This week I’m at home visiting my parents before Joey, Tom and my long journey out west. My mom has come up with a bunch of great little afternoon excursions for me to see as much of my own little part of the world as possible before I go trying to see as much of the rest of America as I can manage in one summer. What she came up with for this 65 degree early May Tuesday afternoon was to go to Shelburne Falls, Massachusetts to see The Bridge of Flowers and the Glaciated Potholes.

The Bridge of Flowers is the only one of its kind in the world (according to the literature I found at the Shelburne Falls visitors center). The bridge was originally a trolley bridge, but when the trolley line became obsolete in 1928 the bridge became more or less abandoned.

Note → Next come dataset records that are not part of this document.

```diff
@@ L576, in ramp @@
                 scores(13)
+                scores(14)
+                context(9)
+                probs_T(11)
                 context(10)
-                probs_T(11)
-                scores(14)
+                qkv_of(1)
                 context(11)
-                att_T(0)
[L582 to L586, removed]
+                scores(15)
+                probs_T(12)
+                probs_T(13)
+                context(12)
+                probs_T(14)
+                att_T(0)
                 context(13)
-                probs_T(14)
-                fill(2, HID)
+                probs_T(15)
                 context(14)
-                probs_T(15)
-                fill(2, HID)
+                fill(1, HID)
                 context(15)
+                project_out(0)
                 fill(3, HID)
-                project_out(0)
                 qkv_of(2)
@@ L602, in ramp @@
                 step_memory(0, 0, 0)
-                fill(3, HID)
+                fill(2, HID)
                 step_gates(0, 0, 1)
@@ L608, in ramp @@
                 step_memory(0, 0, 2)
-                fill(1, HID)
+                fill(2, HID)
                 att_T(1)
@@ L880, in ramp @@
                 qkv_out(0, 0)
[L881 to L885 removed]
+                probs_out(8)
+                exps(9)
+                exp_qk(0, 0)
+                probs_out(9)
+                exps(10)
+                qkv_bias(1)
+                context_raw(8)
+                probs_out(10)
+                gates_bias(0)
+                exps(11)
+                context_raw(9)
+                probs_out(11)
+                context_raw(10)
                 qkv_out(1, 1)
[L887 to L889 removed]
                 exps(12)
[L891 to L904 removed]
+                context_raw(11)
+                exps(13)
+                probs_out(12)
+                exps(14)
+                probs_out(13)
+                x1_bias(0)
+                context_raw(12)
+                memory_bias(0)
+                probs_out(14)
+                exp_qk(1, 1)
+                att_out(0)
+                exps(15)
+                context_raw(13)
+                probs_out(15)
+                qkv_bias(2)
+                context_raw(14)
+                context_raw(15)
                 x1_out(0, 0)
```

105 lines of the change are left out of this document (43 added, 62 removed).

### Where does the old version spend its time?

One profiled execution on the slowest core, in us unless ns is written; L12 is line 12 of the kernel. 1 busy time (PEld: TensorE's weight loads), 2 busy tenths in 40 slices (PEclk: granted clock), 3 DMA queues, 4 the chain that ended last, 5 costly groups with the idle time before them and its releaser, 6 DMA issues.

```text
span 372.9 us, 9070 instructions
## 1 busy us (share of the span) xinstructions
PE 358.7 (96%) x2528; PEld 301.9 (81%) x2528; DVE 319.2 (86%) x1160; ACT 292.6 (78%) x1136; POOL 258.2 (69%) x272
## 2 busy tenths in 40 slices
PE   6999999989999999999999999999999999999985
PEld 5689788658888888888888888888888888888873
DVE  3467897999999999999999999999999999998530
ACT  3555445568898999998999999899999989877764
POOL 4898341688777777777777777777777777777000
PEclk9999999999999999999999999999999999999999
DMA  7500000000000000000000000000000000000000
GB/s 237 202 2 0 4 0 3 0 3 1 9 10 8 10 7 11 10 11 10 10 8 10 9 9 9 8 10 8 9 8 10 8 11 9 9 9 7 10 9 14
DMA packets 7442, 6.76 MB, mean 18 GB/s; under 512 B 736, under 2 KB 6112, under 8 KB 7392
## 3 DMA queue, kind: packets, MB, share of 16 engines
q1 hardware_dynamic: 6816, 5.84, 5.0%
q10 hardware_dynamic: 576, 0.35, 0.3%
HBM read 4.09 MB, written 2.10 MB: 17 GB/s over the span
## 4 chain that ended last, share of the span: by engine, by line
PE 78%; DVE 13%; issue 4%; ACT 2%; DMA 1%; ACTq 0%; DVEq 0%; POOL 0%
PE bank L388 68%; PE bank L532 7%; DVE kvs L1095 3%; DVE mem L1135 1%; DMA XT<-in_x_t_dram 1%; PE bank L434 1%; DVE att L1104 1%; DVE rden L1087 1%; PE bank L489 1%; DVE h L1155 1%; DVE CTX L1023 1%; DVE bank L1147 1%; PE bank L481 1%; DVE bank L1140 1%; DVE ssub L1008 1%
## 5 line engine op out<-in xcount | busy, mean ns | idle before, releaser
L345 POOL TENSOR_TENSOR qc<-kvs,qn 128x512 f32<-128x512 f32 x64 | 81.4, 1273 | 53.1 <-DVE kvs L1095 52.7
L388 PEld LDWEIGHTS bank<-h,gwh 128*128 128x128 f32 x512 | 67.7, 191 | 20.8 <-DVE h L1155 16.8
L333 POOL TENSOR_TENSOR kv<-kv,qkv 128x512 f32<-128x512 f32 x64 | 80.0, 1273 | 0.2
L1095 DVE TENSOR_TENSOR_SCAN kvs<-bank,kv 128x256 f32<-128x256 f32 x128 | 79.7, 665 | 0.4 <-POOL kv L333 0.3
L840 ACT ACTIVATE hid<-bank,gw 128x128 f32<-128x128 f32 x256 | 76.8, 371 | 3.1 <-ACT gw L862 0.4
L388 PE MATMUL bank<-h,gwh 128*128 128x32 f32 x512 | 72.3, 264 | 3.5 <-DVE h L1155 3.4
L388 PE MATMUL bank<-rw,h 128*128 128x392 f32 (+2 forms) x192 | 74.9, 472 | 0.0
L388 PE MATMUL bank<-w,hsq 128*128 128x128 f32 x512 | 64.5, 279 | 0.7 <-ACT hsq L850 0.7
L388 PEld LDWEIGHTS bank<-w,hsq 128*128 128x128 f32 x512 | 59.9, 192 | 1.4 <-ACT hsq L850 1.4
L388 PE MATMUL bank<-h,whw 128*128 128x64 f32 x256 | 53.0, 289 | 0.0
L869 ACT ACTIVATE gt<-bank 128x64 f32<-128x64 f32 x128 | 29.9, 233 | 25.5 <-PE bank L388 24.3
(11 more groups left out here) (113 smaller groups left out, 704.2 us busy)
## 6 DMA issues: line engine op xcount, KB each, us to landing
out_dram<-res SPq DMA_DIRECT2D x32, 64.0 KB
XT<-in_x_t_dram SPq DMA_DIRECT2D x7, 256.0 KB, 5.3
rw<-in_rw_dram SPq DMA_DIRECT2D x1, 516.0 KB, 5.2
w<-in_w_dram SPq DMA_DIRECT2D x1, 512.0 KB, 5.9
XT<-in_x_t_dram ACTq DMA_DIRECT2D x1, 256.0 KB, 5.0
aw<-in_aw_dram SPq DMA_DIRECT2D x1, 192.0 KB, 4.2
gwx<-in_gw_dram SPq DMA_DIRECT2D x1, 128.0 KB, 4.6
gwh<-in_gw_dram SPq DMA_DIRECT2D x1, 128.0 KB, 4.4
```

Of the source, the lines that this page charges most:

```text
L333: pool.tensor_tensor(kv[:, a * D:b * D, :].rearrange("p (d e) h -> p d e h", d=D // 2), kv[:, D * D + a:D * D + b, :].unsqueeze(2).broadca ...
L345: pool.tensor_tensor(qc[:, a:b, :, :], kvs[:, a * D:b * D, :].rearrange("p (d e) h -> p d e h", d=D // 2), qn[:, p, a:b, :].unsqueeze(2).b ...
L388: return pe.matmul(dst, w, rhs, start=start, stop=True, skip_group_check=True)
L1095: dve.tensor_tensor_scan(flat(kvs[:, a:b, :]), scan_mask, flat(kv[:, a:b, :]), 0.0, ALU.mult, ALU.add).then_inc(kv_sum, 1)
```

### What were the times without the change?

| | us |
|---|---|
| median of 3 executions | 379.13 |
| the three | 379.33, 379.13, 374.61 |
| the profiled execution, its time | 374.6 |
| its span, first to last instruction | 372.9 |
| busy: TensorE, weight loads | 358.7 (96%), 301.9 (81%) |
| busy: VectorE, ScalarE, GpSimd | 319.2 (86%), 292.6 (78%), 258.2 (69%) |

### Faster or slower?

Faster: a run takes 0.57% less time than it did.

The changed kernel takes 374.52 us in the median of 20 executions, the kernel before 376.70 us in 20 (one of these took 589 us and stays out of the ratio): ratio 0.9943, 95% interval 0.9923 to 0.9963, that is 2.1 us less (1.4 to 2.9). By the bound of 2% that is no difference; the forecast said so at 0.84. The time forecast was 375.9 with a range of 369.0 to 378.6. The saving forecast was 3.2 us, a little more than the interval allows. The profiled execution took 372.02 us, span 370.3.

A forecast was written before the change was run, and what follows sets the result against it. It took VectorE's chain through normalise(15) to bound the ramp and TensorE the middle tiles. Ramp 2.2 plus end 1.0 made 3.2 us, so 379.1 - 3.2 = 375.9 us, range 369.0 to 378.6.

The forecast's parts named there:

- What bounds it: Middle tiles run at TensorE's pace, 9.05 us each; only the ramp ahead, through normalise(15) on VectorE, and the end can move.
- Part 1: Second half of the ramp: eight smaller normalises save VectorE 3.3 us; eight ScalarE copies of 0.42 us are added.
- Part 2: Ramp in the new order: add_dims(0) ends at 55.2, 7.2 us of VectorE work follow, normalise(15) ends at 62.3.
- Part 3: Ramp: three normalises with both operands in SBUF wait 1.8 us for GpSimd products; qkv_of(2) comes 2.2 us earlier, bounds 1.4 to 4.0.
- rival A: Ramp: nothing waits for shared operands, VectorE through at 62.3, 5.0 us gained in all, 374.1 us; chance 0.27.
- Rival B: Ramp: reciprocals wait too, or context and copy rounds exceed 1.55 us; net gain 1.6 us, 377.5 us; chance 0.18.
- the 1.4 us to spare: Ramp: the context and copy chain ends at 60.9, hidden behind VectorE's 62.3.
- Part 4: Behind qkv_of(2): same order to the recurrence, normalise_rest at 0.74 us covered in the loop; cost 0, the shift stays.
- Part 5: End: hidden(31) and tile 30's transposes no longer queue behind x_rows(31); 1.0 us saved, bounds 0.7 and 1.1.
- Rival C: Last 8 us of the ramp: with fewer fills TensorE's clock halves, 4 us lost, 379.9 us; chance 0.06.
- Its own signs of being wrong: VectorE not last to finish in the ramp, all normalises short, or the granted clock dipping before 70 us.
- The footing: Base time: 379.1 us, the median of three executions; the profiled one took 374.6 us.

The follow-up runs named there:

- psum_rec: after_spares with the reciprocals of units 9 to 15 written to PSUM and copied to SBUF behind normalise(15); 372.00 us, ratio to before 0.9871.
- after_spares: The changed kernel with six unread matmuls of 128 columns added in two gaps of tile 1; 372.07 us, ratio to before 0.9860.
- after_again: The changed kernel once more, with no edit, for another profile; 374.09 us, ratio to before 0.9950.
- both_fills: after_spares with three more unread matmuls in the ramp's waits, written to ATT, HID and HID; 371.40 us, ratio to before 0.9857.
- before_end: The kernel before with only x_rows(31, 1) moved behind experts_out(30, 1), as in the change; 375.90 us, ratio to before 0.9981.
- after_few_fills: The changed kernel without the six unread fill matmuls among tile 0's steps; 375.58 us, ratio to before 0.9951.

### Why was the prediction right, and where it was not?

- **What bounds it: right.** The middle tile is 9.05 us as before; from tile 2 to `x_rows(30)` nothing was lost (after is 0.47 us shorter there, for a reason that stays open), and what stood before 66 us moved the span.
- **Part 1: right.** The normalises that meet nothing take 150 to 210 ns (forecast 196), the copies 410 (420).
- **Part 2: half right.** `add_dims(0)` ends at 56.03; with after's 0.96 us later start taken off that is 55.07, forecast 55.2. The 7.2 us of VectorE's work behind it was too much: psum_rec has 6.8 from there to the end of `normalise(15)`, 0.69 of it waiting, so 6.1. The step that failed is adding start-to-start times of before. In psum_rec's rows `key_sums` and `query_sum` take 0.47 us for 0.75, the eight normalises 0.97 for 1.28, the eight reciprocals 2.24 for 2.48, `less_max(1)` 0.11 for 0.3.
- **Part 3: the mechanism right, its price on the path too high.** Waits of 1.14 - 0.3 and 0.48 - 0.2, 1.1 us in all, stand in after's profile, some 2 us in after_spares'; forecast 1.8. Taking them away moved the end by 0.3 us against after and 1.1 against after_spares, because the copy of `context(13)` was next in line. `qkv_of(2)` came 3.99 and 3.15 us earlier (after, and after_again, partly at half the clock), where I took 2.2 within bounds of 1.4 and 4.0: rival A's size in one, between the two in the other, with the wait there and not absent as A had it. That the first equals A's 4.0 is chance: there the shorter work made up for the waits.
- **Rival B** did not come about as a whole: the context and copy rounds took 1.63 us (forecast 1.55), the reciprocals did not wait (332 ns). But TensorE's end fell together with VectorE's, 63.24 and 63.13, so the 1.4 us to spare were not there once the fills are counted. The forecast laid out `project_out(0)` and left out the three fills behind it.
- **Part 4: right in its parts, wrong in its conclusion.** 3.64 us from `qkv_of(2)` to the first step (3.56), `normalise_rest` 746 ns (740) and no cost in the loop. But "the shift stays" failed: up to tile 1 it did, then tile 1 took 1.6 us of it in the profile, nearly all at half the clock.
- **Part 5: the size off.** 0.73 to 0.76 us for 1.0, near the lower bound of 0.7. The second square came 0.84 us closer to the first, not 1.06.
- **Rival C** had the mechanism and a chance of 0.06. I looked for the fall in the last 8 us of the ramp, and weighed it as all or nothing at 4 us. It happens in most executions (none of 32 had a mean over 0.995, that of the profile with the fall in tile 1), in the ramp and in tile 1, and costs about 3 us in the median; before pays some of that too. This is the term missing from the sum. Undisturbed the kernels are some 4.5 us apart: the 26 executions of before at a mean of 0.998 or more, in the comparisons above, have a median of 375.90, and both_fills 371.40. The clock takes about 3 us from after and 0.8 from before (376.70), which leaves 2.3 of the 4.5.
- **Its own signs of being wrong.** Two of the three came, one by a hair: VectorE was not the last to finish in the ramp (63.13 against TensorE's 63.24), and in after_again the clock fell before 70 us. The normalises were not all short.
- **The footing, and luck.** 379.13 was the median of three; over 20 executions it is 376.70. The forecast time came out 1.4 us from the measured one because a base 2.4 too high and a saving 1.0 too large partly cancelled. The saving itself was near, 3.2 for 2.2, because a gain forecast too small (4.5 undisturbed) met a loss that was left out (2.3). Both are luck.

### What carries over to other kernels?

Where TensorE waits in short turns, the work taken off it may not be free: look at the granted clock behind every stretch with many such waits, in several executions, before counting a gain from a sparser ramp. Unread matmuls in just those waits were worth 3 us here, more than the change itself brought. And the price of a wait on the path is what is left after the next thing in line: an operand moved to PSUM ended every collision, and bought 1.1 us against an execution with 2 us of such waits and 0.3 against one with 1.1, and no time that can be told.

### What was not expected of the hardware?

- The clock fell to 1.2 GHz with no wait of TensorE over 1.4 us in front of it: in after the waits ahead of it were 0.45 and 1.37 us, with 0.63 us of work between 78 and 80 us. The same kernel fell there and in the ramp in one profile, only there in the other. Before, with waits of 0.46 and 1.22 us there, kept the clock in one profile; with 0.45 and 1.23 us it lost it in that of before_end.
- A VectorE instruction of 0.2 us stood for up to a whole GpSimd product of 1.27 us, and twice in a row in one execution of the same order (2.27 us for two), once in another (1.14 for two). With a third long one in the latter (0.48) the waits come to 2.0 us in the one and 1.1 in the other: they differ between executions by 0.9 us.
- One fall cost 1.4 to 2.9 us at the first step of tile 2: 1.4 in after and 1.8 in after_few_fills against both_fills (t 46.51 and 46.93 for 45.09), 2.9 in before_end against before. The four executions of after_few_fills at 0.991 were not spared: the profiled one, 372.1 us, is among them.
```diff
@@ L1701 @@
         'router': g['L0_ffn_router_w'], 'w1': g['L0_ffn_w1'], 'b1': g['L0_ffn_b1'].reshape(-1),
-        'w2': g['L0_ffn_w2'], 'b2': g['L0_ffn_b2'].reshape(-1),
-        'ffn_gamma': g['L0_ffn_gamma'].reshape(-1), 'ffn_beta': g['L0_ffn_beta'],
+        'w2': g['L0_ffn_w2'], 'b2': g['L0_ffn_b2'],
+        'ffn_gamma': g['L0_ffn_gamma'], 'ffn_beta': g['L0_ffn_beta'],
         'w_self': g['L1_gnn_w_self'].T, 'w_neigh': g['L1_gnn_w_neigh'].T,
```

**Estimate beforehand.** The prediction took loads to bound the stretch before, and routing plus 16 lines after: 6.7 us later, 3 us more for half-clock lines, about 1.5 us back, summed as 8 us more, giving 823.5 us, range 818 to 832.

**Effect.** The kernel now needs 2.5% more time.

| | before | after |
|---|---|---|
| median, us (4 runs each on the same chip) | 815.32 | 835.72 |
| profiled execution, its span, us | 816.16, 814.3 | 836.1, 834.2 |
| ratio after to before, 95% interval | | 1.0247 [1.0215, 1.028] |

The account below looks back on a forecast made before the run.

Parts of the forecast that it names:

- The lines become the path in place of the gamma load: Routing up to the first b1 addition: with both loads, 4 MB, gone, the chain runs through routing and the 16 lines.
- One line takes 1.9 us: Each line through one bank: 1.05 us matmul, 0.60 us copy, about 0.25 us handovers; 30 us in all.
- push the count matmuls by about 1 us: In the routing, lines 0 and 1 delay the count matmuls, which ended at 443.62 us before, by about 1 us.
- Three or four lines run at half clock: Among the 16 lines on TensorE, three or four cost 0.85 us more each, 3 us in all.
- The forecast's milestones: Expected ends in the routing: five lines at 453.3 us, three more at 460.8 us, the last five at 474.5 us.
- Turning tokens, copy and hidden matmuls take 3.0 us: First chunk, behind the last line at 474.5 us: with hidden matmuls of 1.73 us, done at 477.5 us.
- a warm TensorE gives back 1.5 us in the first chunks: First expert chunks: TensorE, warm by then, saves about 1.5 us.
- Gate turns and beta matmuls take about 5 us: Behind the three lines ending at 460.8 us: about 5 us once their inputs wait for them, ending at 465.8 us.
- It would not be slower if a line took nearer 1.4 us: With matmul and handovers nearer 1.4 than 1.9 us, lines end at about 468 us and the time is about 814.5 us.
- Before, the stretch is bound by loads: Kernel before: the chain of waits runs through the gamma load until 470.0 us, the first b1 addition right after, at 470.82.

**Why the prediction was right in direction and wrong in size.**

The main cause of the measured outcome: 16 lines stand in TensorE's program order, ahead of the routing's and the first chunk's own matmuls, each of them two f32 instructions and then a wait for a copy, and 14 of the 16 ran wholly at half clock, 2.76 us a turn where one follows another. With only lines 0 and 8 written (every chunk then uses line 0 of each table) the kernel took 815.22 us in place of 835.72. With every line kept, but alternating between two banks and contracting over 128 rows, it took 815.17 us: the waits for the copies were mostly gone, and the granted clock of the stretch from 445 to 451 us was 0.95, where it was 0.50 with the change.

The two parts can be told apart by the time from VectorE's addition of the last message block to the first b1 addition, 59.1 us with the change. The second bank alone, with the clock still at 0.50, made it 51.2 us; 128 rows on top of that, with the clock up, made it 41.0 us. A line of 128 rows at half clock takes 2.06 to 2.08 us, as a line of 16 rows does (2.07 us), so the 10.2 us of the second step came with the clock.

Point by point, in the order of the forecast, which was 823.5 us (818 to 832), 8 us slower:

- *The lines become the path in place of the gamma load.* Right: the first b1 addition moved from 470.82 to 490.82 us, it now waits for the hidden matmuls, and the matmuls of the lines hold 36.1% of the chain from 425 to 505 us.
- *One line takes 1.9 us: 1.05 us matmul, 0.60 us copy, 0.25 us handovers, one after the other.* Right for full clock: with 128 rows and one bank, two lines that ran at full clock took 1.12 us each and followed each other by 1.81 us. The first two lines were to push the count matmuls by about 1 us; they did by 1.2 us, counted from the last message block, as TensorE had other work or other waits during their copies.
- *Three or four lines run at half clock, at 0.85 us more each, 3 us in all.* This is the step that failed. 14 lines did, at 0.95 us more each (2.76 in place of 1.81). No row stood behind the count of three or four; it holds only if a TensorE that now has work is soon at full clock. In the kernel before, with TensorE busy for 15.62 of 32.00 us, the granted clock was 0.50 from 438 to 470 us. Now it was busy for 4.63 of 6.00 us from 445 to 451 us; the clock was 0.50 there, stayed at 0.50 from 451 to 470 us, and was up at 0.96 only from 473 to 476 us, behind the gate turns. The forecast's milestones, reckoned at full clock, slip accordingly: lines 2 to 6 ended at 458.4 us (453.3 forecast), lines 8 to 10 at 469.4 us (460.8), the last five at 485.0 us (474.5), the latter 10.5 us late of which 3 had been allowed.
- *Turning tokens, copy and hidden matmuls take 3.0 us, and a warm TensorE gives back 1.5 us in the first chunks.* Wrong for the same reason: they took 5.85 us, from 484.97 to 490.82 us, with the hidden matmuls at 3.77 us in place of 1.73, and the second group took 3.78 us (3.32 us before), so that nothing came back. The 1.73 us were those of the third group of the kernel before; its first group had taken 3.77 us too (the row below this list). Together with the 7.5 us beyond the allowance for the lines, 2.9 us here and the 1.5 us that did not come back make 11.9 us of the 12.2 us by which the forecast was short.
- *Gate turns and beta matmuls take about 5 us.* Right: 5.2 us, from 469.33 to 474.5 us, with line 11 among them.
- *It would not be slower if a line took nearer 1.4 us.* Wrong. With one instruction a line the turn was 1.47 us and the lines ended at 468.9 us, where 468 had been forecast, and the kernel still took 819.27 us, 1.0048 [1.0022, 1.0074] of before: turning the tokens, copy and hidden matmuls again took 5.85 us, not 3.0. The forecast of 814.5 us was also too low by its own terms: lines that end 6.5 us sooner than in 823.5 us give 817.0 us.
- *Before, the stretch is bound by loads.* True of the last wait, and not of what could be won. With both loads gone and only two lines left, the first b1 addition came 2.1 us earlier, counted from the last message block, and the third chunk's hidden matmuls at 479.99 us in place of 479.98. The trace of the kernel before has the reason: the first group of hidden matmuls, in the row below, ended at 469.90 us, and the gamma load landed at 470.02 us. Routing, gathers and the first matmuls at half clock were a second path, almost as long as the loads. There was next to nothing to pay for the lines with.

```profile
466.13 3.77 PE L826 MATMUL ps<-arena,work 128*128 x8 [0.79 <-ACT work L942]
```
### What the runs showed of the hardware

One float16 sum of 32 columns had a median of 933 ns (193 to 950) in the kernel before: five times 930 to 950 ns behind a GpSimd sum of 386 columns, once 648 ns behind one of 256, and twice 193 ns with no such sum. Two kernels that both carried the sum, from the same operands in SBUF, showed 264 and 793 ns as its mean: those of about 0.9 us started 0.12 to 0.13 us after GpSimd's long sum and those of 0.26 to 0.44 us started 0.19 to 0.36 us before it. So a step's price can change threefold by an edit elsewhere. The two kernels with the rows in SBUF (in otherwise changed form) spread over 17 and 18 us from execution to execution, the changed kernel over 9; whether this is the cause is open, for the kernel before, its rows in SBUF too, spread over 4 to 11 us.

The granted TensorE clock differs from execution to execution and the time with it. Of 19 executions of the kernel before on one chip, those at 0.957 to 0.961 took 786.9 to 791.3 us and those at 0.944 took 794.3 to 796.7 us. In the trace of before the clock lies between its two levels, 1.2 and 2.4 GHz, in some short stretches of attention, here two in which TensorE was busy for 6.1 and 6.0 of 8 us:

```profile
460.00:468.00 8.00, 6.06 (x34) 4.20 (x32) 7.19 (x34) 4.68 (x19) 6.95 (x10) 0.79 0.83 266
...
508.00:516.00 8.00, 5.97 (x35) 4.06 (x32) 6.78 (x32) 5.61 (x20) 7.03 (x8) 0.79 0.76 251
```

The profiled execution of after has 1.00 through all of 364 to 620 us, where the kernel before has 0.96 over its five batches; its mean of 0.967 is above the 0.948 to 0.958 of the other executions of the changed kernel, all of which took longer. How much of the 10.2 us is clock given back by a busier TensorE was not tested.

Antoinette and Walter Burnham transformed the concrete eye sore into a beautiful horticulture project. Over 500 varieties of flowers are planted and tended to by hand by dedicated volunteers and as my mom and I walked across the bridge enjoying the gorgeous flowers and lovely smells there was one such volunteer hard at work in the middle of the bridge.

Right near the bridge are the Glaciated Potholes. At first I wasn’t sure what to expect- the only explanation my mom gave me was that they were potholes in the river which didn’t make any sense at all. As it turns out the rocks are very cool colors and designs and the potholes are actually still being formed today. About 13,500 years ago the last glaciers were melting and as a result a local river flooded. When that happened large rocks and gravel were swept down into the river and as these rocks were turned over and tossed around by the current they actually bore into the riverbed below and created large holes. Looking down at the riverbed today you can see the actual rocks that are creating the holes still inside the potholes. It was pretty cool. Tomorrow we’re off to a large famous antique fair with my mom’s friend Cindy. I’m not sure what I’ll see there, but if it’s interesting you’ll be hearing from me soon!

Until then America.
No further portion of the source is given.